There exists an experimental asymmetric backdoor in RSA key generation. This OpenSSL RSA backdoor was designed by Young and Yung, utilizes a twisted pair of elliptic curves, and has been made available.
[edit] Reflections on Trusting Trust
Ken Thompson's Reflections on Trusting Trust[5] was the first major paper to describe black box backdoor issues, and points out that trust is relative. It described a very clever backdoor mechanism based upon the fact that people only review source (human-written) code, and not compiled machine code. A program called a compiler is used to create the second from the first, and the compiler is usually trusted to do an honest job.Thompson's paper described a modified version of the Unix C compiler that would:
- Put an invisible backdoor in the Unix login command when it noticed that the login program was being compiled, and as a twist
- Also add this feature undetectably to future compiler versions upon their compilation as well.
This attack was recently (August 2009) discovered by Sophos labs: The W32/Induc-A virus infected the program compiler for Delphi, a Windows programming language. The virus introduced its own code to the compilation of new Delphi programs, allowing it to infect and propagate to many systems, without the knowledge of the software programmer. An attack that propagates by building its own Trojan Horse can be especially hard to discover. It is believed that the Induc-A virus had been propagating for at least a year before it was discovered.[7]
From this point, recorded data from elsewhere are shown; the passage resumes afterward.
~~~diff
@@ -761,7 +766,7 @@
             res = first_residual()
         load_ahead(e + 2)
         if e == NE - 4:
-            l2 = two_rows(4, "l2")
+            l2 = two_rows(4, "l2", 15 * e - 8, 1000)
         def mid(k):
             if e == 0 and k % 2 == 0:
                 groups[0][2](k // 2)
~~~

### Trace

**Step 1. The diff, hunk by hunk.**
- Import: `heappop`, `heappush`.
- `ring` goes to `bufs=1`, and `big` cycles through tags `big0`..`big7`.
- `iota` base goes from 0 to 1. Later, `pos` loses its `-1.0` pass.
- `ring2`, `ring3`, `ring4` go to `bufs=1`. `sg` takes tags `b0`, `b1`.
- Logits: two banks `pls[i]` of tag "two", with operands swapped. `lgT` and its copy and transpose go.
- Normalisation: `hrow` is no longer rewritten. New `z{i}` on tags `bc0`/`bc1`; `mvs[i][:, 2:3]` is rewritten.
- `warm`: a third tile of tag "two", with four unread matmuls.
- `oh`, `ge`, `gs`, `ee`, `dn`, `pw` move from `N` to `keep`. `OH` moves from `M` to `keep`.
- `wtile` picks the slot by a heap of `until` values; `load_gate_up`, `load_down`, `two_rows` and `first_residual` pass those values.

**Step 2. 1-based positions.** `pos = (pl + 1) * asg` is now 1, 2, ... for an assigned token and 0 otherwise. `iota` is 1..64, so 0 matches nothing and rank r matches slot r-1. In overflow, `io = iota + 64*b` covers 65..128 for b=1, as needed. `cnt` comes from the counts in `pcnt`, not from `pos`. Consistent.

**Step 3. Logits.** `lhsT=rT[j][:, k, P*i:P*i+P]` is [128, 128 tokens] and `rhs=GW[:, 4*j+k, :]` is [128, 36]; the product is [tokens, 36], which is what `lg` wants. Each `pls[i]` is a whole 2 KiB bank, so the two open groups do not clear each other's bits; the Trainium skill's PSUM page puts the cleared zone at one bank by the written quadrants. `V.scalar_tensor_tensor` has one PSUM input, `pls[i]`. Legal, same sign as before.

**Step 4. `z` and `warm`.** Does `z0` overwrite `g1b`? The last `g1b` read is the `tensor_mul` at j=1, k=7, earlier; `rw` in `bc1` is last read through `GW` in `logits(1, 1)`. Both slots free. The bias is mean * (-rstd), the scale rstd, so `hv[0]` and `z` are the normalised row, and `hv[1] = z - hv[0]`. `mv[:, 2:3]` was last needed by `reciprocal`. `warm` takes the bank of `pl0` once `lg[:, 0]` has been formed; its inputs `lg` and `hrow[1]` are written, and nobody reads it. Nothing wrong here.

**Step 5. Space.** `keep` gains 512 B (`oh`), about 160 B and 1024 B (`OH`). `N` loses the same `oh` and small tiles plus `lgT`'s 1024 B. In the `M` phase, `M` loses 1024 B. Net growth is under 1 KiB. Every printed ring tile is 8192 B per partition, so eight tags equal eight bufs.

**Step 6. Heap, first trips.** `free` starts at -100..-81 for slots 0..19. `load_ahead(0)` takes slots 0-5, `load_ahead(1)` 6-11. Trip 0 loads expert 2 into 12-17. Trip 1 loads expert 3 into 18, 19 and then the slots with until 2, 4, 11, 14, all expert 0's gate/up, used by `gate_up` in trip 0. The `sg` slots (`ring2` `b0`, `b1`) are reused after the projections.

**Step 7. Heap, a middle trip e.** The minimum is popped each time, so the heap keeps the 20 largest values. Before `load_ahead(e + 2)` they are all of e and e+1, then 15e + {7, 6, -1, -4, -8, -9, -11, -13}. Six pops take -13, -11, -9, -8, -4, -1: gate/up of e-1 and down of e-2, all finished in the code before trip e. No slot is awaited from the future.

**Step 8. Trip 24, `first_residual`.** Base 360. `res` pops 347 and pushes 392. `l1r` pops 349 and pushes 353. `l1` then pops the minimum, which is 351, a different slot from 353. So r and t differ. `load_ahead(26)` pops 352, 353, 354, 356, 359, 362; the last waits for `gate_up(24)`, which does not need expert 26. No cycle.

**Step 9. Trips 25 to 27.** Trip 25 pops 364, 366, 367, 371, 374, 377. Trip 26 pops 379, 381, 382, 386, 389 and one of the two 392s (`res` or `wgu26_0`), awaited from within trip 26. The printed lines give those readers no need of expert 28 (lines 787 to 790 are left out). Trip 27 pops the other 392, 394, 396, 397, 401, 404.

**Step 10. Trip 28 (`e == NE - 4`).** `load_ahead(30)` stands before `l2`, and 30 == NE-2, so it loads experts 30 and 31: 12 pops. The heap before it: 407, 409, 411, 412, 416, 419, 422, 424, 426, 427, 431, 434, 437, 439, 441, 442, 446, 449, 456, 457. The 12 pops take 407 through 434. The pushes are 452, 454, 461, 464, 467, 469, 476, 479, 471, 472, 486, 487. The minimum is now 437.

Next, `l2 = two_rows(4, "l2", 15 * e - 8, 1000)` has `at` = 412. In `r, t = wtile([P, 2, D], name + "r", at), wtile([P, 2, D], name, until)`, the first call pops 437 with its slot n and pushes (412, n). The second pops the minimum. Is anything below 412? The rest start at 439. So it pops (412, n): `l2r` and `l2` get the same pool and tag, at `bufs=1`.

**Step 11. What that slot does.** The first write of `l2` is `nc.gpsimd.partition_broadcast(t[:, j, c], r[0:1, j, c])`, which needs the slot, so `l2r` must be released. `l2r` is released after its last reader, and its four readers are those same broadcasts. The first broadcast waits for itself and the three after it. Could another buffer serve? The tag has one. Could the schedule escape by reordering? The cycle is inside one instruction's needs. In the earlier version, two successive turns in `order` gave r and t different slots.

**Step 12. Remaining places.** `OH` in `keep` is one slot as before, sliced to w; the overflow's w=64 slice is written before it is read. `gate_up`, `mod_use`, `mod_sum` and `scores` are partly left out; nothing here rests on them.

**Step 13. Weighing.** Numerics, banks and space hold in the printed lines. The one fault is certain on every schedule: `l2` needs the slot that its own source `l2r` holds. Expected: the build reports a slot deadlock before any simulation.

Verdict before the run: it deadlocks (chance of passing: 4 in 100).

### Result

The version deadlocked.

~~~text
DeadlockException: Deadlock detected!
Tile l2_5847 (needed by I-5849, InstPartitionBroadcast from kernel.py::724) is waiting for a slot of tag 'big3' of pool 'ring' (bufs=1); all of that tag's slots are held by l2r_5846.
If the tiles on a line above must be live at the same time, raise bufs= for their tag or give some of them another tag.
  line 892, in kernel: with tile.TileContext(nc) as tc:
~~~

Once a system has been compromised with a backdoor or Trojan horse, such as the Trusting Trust compiler, it is very hard for the "rightful" user to regain control of the system. However, several practical weaknesses in the Trusting Trust scheme have been suggested. For example, a sufficiently motivated user could painstakingly review the machine code of the untrusted compiler before using it. As mentioned above, there are ways to hide the trojan horse, such as subverting the disassembler; but there are ways to counter that defense, too, such as writing your own disassembler from scratch, so the infected compiler won't recognize it. However, such proposals are generally impractical. If a user had a serious concern that the compiler was compromised, they would be better off avoiding using it altogether rather than reviewing the binary in detail using only tools that have been verified to be untainted. A user that did not have serious concerns that the compiler was compromised could not be practically expected to undertake the vast amount of work required.
David A. Wheeler has proposed a counter to this attack using an approach he calls "diverse double-compiling", which uses techniques adapted from compiler bootstrapping. This involves re-compiling the source of the compiler through another independently-written and generated "trusted" compiler, and then using the binary generated from this to recompile the original compiler again, and then comparing the binary generated from this second compilation with that generated from using the original compiler to recompile itself directly.[8]